BlackRock, in partnership with Global Infrastructure Partners and Abu Dhabi's MGX, has completed a landmark $40 billion acquisition of Aligned Data Centers from Macquarie Asset Management. This significant move marks the consortium's first major deal since its formation and underscores the growing demand for AI computing infrastructure.

Key Details of the Acquisition

Aspect Details
Acquisition Value $40.00 billion
Acquired Company Aligned Data Centers
Seller Macquarie Asset Management
Lead Investors BlackRock, Global Infrastructure Partners, MGX (Abu Dhabi fund)
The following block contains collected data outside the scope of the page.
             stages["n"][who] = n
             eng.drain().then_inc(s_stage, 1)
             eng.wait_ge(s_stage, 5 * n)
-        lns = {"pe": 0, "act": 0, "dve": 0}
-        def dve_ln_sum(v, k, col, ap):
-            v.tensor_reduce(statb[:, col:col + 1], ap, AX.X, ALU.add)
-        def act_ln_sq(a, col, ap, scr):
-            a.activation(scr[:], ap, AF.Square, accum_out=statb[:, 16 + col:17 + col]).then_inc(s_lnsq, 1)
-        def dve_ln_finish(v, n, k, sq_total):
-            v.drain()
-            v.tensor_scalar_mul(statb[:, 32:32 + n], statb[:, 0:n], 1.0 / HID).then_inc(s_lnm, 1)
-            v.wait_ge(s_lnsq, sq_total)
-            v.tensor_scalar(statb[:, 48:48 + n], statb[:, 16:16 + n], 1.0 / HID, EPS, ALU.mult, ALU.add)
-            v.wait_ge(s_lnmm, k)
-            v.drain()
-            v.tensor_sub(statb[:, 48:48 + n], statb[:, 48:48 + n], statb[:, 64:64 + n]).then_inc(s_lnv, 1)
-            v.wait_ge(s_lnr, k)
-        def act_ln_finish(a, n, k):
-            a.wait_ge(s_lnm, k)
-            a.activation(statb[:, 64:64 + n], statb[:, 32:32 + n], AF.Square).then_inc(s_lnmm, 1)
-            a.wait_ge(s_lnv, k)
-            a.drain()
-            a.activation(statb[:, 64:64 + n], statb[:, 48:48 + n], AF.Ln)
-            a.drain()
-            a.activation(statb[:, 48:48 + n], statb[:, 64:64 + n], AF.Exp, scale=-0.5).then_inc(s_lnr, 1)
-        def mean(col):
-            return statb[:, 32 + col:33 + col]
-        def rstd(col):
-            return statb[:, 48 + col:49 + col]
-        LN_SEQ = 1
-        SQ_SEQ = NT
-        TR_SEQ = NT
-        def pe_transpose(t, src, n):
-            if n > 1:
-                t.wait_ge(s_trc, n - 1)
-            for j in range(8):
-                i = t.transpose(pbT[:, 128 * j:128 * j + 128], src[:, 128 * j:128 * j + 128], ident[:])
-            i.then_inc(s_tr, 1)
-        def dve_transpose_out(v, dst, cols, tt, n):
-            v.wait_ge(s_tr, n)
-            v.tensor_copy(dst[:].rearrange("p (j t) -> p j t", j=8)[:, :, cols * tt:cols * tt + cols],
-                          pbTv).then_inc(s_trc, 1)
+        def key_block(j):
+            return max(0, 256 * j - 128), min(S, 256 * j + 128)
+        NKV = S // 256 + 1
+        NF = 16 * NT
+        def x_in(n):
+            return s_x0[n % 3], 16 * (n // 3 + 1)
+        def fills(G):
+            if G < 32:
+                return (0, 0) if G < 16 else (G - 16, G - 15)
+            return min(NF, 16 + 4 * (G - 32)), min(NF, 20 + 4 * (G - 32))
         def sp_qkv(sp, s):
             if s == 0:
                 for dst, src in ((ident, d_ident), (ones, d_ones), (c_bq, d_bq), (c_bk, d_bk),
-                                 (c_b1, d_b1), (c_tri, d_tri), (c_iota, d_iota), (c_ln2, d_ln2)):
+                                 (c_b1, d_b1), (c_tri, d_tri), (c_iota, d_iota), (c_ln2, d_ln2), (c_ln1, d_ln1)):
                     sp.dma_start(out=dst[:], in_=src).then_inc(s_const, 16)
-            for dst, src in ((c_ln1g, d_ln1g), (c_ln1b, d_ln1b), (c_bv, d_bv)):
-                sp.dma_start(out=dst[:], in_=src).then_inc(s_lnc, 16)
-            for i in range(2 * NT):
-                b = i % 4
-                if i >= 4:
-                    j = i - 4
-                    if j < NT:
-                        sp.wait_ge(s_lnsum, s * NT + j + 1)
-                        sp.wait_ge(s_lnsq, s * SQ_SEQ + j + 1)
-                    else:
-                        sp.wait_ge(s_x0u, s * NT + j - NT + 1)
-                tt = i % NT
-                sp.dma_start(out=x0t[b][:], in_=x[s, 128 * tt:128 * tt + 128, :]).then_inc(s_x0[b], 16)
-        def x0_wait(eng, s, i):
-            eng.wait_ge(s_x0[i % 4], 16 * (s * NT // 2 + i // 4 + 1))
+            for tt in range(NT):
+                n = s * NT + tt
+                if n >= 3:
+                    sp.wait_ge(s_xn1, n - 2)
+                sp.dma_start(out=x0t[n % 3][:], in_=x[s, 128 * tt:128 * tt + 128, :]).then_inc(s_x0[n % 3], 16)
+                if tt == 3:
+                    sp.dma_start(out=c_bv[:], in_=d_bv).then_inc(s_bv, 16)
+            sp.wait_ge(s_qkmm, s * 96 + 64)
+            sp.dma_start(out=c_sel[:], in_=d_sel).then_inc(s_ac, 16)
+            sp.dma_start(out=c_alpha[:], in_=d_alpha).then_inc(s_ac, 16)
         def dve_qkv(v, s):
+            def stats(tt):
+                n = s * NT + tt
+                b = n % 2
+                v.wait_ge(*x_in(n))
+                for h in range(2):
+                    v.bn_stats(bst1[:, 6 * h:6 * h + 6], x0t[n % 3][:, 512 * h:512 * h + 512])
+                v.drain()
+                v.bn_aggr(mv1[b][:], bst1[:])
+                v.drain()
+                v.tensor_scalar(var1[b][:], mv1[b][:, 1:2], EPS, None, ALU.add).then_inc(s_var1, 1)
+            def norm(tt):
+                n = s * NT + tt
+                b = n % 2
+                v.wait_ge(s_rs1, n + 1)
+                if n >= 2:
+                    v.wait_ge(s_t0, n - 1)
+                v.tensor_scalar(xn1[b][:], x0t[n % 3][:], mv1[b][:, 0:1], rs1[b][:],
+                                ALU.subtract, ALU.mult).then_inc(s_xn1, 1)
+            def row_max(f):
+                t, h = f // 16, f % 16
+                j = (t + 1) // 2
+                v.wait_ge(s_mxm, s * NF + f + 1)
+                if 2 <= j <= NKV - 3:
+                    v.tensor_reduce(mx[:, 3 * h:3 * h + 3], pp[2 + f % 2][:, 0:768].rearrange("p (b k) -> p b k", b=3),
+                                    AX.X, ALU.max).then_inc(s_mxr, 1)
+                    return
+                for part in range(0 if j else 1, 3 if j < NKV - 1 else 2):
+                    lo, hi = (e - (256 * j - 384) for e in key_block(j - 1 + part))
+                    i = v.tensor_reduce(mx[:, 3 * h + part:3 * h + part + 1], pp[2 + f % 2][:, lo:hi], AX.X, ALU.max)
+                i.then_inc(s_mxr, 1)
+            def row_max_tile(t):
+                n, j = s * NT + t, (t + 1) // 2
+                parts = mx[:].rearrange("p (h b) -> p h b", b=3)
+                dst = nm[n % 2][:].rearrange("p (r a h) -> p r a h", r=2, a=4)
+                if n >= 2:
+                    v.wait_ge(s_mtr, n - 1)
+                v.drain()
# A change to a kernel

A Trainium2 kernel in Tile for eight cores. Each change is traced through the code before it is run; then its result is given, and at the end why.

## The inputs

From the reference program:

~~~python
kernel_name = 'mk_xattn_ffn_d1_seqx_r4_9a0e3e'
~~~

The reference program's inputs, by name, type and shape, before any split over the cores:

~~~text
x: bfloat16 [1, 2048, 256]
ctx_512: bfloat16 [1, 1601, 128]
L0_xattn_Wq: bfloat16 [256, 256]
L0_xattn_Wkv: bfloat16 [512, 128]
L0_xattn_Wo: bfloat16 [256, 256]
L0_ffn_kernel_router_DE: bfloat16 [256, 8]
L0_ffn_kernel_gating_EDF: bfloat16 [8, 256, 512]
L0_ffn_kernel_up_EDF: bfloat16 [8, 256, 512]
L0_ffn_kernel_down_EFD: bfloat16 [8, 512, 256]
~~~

Consortium Composition and Funding

The investment group comprises a mix of tech giants, sovereign wealth funds, and key industry suppliers:

Investor Type Participants
Tech Companies Nvidia, Microsoft, xAI
Sovereign Funds Temasek (Singapore), Kuwait Investment Authority
Industry Suppliers GE Vernova, NextEra Energy, Cisco

The deal leverages the AI Infrastructure Partnership's substantial $100 billion capital fund, structured as follows:

Fund Component Amount
Equity $30.00 billion
Borrowed Funds $70.00 billion

Strategic Expansion Plans

The consortium has outlined ambitious growth plans for Aligned Data Centers:

  • Current footprint: 50 data center campuses across the US and Latin America
  • Future goal: More than double the existing number of campuses

This expansion strategy aims to address the surging demand for AI computing infrastructure, tackling shortages in critical resources such as land, energy, and construction materials necessary for large-scale data center development.

BlackRock's Vision

Larry Fink, CEO of BlackRock, articulated the consortium's strategy:

"The partnership will build and lease specialized facilities to major technology firms, helping them avoid the costs and complexity of developing their own sites."
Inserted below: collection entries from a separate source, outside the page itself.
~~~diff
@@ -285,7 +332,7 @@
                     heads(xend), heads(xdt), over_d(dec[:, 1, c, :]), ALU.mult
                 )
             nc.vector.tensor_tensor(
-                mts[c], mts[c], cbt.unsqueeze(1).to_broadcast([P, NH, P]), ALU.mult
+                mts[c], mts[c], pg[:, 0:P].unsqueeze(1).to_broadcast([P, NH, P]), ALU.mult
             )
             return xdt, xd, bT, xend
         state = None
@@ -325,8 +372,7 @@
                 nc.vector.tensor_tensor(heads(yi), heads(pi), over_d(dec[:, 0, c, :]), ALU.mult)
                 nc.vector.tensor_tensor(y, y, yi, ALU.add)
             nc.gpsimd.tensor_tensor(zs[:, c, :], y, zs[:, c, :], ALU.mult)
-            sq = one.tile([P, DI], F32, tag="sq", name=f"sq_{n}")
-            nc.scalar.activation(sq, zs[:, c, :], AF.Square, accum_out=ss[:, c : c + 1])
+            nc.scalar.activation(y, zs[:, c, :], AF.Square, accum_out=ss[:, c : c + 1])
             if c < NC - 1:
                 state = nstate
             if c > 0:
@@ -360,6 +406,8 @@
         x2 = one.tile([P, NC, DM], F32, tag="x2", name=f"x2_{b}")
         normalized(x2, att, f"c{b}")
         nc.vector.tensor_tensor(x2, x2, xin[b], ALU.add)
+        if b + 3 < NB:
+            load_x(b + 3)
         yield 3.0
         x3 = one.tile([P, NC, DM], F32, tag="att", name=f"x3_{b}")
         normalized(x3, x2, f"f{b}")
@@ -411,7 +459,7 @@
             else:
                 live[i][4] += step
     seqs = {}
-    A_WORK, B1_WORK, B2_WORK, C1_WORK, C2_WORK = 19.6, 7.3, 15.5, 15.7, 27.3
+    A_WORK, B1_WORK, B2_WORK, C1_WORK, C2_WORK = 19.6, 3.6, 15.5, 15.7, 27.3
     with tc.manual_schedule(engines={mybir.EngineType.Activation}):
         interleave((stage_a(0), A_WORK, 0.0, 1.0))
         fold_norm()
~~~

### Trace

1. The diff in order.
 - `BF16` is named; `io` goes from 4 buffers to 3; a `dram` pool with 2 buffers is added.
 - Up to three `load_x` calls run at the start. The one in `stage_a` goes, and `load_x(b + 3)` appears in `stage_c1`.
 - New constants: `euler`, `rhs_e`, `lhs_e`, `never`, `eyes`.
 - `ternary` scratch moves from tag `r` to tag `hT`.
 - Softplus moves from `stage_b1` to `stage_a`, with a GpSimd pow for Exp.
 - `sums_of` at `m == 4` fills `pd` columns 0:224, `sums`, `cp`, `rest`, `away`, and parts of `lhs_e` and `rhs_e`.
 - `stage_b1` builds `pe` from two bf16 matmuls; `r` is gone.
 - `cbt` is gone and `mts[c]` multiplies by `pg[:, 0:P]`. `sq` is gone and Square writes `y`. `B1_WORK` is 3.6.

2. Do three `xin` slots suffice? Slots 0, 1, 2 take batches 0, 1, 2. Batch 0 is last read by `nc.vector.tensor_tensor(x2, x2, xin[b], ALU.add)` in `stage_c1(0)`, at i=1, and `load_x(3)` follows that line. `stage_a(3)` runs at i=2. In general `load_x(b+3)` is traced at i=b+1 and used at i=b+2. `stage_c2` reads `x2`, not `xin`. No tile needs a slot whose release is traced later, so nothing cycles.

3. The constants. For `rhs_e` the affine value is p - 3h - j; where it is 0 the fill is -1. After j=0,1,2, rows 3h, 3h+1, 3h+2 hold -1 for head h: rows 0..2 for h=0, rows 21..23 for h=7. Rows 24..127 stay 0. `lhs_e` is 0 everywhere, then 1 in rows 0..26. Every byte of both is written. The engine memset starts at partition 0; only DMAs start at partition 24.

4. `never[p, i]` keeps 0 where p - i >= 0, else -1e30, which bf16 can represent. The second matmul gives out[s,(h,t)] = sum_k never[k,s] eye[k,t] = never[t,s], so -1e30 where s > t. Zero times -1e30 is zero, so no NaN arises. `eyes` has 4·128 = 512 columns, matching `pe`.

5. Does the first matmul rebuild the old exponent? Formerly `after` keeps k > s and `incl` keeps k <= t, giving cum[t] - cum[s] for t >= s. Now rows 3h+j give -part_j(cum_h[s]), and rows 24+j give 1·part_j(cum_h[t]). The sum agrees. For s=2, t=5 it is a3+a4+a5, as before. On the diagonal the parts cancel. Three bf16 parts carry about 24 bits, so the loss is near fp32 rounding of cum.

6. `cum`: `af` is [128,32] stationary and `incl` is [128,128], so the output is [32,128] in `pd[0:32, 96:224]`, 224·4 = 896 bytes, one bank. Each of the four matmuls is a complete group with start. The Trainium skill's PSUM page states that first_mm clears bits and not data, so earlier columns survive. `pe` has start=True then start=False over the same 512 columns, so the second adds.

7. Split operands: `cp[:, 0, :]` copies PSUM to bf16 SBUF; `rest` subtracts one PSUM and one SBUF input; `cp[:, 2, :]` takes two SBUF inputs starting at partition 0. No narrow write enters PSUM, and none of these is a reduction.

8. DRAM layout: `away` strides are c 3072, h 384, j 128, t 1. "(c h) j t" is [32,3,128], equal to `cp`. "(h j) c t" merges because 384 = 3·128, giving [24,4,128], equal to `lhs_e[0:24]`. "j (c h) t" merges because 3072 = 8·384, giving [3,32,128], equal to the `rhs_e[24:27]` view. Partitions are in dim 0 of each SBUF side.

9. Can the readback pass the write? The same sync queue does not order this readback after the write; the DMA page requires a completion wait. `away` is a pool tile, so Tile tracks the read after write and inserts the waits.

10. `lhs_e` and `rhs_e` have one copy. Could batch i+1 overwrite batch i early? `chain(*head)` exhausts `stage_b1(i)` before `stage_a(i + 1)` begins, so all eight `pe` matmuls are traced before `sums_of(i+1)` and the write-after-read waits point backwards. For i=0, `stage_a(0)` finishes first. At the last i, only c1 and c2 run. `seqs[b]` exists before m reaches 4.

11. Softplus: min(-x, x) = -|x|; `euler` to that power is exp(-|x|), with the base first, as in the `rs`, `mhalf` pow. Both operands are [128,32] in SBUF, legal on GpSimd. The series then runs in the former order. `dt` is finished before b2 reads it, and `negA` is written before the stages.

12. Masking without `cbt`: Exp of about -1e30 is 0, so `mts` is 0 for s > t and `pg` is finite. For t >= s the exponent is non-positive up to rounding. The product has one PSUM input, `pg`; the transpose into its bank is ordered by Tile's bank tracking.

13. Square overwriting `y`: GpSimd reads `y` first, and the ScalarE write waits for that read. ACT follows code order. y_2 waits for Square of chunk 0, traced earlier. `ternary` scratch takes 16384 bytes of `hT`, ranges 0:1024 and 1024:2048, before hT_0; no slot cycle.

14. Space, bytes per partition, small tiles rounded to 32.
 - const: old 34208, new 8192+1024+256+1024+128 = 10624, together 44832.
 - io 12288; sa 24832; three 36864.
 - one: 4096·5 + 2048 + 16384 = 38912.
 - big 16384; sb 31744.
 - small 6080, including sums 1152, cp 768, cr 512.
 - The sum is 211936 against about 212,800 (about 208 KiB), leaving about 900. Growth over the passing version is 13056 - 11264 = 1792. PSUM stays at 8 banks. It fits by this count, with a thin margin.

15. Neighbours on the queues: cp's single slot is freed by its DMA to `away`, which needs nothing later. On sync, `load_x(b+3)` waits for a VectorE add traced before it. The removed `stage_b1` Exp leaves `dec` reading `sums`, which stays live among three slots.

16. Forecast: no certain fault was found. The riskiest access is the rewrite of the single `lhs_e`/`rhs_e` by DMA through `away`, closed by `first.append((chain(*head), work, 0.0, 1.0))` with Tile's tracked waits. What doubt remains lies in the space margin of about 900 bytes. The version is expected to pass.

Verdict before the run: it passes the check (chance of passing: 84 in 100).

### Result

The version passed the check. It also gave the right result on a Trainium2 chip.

This approach positions the consortium as a key enabler in the rapidly evolving AI infrastructure landscape, offering a solution to tech companies seeking to expand their computing capabilities without the burden of direct investment in physical infrastructure.

Implications for the Tech Industry

This acquisition represents a significant shift in how AI infrastructure is developed and managed:

  1. Resource Optimization: By centralizing data center development, the consortium can potentially achieve economies of scale and more efficient resource allocation.

  2. Accelerated AI Development: Easier access to specialized computing facilities could speed up AI research and deployment for tech companies.

  3. Market Dynamics: The move may influence how tech companies approach their infrastructure needs, potentially leading to more partnerships and less direct investment in physical assets.

As the AI sector continues to grow, this deal sets a precedent for how large-scale infrastructure projects might be structured and financed in the future, potentially reshaping the landscape of data center ownership and operation in the AI era.